Abstract
Background: Patients with SMM/IMM are at high risk for progression to active MM and are appropriate candidates for chemoprevention trials. High IL-1beta levels are a useful surrogate marker for progression from SMM/IMM to active myeloma.
Methods: We carried out a Phase II clinical trial of IL-1Ra (Anakinra) in patients with SMM/IMM to determine the biologic activity, progression-free rate, and toxicity of IL-1Ra. Since IL-1beta induces paracrine IL-6, we hypothesized that IL-1Ra would inhibit IL-6 production and myeloma cell growth.
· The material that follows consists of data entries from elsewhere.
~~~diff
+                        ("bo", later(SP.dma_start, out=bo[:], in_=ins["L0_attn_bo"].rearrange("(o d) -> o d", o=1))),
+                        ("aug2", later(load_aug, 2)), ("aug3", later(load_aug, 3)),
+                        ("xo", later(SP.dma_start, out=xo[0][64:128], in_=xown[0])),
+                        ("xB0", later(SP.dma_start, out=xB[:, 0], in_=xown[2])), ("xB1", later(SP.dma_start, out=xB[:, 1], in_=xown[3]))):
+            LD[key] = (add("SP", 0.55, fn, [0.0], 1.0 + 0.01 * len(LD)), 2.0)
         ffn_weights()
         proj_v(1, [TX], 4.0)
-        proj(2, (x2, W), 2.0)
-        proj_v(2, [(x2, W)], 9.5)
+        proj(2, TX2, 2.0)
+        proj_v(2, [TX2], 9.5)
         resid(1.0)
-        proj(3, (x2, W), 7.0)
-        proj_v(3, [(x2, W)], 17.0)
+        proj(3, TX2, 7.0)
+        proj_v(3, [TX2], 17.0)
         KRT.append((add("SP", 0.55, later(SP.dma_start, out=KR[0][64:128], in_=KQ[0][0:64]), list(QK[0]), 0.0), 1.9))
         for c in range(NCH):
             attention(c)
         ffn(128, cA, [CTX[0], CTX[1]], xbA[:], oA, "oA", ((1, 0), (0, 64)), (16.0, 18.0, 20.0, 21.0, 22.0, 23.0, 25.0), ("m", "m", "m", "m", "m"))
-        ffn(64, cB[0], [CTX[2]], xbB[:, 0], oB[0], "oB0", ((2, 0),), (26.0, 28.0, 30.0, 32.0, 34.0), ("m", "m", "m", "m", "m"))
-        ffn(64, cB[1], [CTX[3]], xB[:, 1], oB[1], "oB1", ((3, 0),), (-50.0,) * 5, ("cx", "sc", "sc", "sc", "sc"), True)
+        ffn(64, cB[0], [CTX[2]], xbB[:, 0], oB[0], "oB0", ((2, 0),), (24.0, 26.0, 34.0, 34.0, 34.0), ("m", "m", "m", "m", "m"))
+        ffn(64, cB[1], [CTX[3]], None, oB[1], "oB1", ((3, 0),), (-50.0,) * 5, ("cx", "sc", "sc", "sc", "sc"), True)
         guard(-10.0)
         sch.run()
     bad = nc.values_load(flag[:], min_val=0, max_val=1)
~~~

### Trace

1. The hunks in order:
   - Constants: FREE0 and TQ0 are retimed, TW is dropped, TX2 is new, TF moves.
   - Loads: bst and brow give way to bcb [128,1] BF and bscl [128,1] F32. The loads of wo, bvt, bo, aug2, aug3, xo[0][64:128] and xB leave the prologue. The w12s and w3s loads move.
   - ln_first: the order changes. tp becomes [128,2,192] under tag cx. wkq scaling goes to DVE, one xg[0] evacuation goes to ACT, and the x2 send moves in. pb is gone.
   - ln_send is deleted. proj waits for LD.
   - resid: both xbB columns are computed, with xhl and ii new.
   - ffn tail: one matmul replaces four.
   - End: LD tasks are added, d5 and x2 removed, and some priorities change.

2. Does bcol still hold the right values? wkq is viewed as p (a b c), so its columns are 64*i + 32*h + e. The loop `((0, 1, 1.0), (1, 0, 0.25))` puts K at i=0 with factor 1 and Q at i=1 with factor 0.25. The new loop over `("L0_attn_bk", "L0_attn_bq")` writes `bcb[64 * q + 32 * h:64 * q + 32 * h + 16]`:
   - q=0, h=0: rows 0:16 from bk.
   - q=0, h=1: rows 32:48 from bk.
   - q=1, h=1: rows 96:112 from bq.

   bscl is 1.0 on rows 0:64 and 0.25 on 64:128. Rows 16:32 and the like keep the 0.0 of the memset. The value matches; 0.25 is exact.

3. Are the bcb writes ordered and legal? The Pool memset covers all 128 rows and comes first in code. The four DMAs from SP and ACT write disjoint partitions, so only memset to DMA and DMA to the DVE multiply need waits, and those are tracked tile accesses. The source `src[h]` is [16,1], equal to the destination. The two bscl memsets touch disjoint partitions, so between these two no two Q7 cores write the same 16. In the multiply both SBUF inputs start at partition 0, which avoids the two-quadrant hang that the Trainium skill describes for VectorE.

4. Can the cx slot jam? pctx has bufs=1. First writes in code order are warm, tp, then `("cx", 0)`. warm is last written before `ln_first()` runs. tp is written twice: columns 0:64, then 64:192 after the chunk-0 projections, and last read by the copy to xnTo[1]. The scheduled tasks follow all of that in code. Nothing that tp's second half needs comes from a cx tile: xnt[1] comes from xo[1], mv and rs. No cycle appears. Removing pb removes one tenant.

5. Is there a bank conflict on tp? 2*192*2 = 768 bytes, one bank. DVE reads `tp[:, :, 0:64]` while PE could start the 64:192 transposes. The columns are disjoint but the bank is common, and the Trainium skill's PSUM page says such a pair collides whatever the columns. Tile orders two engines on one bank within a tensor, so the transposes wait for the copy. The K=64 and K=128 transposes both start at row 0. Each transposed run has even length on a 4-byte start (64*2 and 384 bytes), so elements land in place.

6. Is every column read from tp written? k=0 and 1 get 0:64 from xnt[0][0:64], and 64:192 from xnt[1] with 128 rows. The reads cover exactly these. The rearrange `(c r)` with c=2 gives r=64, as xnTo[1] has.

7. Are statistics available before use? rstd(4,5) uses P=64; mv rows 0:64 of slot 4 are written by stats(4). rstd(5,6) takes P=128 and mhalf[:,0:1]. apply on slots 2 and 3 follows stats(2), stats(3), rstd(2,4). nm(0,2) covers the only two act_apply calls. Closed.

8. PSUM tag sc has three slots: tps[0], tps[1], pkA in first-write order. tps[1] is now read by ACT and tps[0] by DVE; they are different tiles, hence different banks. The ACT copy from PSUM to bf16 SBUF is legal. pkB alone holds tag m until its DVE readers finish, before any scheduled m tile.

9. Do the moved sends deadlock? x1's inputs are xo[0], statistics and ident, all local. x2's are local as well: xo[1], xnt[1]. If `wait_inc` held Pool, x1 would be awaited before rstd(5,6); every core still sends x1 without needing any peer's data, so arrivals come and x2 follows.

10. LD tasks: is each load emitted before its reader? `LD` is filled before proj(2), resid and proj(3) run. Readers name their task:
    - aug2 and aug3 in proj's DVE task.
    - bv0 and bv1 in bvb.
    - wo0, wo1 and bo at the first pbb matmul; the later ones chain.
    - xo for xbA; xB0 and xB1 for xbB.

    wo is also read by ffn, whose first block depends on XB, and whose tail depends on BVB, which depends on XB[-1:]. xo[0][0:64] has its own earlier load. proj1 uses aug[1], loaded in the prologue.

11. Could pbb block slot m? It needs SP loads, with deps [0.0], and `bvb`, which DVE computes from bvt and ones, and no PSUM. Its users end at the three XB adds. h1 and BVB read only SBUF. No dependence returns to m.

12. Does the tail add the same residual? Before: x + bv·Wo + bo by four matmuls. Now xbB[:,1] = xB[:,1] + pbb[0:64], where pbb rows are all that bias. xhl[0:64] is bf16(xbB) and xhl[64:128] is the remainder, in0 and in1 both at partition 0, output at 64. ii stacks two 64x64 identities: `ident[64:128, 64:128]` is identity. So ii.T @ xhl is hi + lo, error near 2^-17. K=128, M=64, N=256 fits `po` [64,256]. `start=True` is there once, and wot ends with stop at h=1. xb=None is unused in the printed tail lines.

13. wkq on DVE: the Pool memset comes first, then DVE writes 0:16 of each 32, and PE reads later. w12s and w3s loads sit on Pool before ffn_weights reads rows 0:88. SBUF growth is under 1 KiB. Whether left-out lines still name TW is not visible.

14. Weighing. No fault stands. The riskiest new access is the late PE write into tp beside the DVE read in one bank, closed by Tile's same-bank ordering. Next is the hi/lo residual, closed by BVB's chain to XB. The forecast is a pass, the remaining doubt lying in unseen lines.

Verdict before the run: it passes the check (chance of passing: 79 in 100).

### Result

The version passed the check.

Patients that had ≥ 10% bone marrow plasma cells and/or an IgG or IgA M-spike ≥ 3 g/dL and did not require immediate chemotherapy were eligible. Patients received 100 mg of Anakinra (IL-1Ra) SQ qd for a total duration of 6 months. Non-progressors were allowed to continue on therapy with IL-1Ra until they converted to active myeloma. IL-1beta levels were measured in a bioassay with a read out of IL-1 inducible IL-6 production. CRP levels served as a surrogate for IL-6 production.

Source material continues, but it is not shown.